Человек должен жить | страница 11
Я смотрел на Михаила Илларионыча, не отрываясь. Было в его фигуре что-то медлительное, медвежье, косолапое и в то же время добродушное, близкое. Пройдя дверь, он вытянул вперед свою загорелую руку и так шел с нею к нам.
— Добро пожаловать! Чуднов, заведующий терапевтическим отделением. — Подойдя к нам вплотную, он поклонился и долго жал каждому из нас руку большими мягкими ладонями. Сразу словно гора свалилась с плеч, и меня охватило такое чувство, будто после долгой разлуки я попал к близкому родственнику.
Чуднов повел нас в комнату, которую он назвал приемным покоем. Там меня удивили огромные часы в деревянном футляре. Массивный медный маятник качался настолько важно, будто сознавал, что без его движений остановится время.
Чуднов указал нам на кушетку, а сам сел за небольшой стол, накрытый простыней. И халат его и простыня сливались в одно целое, белое, ослепительное; даже больно было смотреть на эту белизну, на эту чистоту, освещенную утренним солнцем.
— Значит, и отдохнуть не пришлось после экзаменов? — спросил Чуднов.
— Здесь отдохнем, — ответил Захаров. — Или не придется?
— Почему же? Вполне сможете и отдохнуть. Перегружать мы вас не собираемся.
— А, говоря откровенно, мы приехали к вам не отдыхать.
— Правильно, — поддержал я Захарова. — Мы будем продолжать учиться. Практика в этой больнице — продолжение институтской программы.
— Золотые слова. Гениальные слова, — заметил Гринин.
Я покраснел.
Чуднов пристально посмотрел на нас. Не знаю, что он подумал.
— Вероятно, каждый из вас мечтает стать хирургом? — спросил он.

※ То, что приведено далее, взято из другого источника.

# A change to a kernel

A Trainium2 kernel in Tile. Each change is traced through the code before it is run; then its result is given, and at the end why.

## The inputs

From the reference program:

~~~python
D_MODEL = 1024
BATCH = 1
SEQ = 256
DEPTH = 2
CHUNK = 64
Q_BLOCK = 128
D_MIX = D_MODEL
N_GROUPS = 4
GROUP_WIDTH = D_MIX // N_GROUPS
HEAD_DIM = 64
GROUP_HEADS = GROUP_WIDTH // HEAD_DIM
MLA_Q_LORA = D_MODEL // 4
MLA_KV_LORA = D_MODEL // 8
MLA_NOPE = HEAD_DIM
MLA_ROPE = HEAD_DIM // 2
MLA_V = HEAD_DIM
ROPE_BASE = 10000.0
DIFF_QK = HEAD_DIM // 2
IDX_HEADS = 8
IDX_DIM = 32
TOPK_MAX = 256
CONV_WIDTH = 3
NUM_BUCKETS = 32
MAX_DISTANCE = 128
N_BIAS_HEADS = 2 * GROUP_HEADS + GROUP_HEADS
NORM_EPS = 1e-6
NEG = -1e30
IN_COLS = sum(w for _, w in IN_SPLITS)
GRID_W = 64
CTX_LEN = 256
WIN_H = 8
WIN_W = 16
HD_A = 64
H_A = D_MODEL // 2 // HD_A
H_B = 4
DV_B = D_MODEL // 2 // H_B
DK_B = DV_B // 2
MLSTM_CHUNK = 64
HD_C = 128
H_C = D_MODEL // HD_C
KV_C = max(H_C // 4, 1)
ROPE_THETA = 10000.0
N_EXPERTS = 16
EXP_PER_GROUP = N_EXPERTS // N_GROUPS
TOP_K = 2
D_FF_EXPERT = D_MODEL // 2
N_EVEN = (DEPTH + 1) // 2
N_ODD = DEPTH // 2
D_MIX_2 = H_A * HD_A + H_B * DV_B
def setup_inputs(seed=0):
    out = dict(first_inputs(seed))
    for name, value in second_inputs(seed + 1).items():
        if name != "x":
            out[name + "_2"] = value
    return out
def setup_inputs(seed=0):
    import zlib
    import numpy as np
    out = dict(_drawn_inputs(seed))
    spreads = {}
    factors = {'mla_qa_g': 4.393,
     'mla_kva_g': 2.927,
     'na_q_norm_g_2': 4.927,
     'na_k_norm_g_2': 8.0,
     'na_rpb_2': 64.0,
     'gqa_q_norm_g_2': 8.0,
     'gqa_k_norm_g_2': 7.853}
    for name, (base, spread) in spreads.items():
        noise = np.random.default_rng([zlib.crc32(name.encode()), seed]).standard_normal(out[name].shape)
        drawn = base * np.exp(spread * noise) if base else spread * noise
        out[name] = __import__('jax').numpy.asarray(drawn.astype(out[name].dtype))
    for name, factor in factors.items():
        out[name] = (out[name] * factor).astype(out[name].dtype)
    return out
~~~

— Угадали. Я, например, хочу, — сказал Захаров.
— Я тоже не прочь, — буркнул Гринин. Он был не в духе.
А я спросил:
— Как вы узнали?
Чуднов легонько так, чуть-чуть, улыбнулся.
— Ведь я тоже был студентом. Как вы думаете, был я студентом?
— Конечно! — ответил я. — И академик проходит эту стадию развития.
— Гениально, — шепнул мне Гринин. — У тебя гениальные задатки, юноша.
Я не обижался на Гринина, пусть упражняется в остроумии, если хочет.
С широкого загорелого лица Чуднова не сходила все та же легкая, обращенная в далекие годы улыбка.
— На третьем и на четвертом курсе почти все увлекаются хирургией; это и понятно. Молодость, романтика, жажда подвига. Ну, а на пятом курсе тропинки начинают расходиться. Но вам до этого еще далеко. — Он слегка махнул кистью руки. — Не стоит и голову ломать. Все само собой определится, и однажды вы узнаете, для чего родились. А пока будьте хирургами! Я как терапевт не возражаю. — Он взглянул на часы в деревянном футляре. — Вот минуты через три — так мне сказали — кончится операция, придет заведующий хирургическим отделением, и мы вас поделим. — Он улыбнулся.